• Your task:
The response must reproduce every record below without alteration.

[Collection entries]
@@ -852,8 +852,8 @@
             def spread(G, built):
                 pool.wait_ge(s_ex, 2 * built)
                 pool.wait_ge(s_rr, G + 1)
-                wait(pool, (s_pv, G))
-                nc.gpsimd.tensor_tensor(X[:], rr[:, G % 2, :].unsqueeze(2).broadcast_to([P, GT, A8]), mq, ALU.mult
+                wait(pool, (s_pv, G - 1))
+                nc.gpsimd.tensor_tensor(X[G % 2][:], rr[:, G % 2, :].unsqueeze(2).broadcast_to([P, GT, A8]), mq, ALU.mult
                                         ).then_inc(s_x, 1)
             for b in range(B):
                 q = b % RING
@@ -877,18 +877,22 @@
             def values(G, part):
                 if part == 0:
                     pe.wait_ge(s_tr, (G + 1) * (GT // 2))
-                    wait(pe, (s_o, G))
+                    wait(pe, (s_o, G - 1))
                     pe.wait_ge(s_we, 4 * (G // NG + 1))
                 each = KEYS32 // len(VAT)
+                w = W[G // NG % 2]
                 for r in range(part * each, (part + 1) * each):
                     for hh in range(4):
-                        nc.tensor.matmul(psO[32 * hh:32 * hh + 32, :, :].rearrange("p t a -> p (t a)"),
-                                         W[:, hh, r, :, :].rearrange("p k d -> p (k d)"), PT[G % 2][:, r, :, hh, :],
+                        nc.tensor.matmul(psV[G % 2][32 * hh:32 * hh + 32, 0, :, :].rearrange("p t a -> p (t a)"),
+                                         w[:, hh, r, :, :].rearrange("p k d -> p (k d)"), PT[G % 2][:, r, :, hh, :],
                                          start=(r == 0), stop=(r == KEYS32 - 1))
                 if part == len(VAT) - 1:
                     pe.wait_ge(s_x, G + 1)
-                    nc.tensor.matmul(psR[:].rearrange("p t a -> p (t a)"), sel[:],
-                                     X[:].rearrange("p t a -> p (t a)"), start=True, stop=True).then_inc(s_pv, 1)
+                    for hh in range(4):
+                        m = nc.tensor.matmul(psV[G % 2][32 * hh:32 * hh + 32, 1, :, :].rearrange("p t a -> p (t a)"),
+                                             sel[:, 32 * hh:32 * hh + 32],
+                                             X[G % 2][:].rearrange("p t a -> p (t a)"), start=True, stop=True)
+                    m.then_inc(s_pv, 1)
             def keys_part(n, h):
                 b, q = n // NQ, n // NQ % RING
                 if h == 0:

• Solution:
@@ -852,8 +852,8 @@
             def spread(G, built):
                 pool.wait_ge(s_ex, 2 * built)
                 pool.wait_ge(s_rr, G + 1)
-                wait(pool, (s_pv, G))
-                nc.gpsimd.tensor_tensor(X[:], rr[:, G % 2, :].unsqueeze(2).broadcast_to([P, GT, A8]), mq, ALU.mult
+                wait(pool, (s_pv, G - 1))
+                nc.gpsimd.tensor_tensor(X[G % 2][:], rr[:, G % 2, :].unsqueeze(2).broadcast_to([P, GT, A8]), mq, ALU.mult
                                         ).then_inc(s_x, 1)
             for b in range(B):
                 q = b % RING
@@ -877,18 +877,22 @@
             def values(G, part):
                 if part == 0:
                     pe.wait_ge(s_tr, (G + 1) * (GT // 2))
-                    wait(pe, (s_o, G))
+                    wait(pe, (s_o, G - 1))
                     pe.wait_ge(s_we, 4 * (G // NG + 1))
                 each = KEYS32 // len(VAT)
+                w = W[G // NG % 2]
                 for r in range(part * each, (part + 1) * each):
                     for hh in range(4):
-                        nc.tensor.matmul(psO[32 * hh:32 * hh + 32, :, :].rearrange("p t a -> p (t a)"),
-                                         W[:, hh, r, :, :].rearrange("p k d -> p (k d)"), PT[G % 2][:, r, :, hh, :],
+                        nc.tensor.matmul(psV[G % 2][32 * hh:32 * hh + 32, 0, :, :].rearrange("p t a -> p (t a)"),
+                                         w[:, hh, r, :, :].rearrange("p k d -> p (k d)"), PT[G % 2][:, r, :, hh, :],
                                          start=(r == 0), stop=(r == KEYS32 - 1))
                 if part == len(VAT) - 1:
                     pe.wait_ge(s_x, G + 1)
-                    nc.tensor.matmul(psR[:].rearrange("p t a -> p (t a)"), sel[:],
-                                     X[:].rearrange("p t a -> p (t a)"), start=True, stop=True).then_inc(s_pv, 1)
+                    for hh in range(4):
+                        m = nc.tensor.matmul(psV[G % 2][32 * hh:32 * hh + 32, 1, :, :].rearrange("p t a -> p (t a)"),
+                                             sel[:, 32 * hh:32 * hh + 32],
+                                             X[G % 2][:].rearrange("p t a -> p (t a)"), start=True, stop=True)
+                    m.then_inc(s_pv, 1)
             def keys_part(n, h):
                 b, q = n // NQ, n // NQ % RING
                 if h == 0:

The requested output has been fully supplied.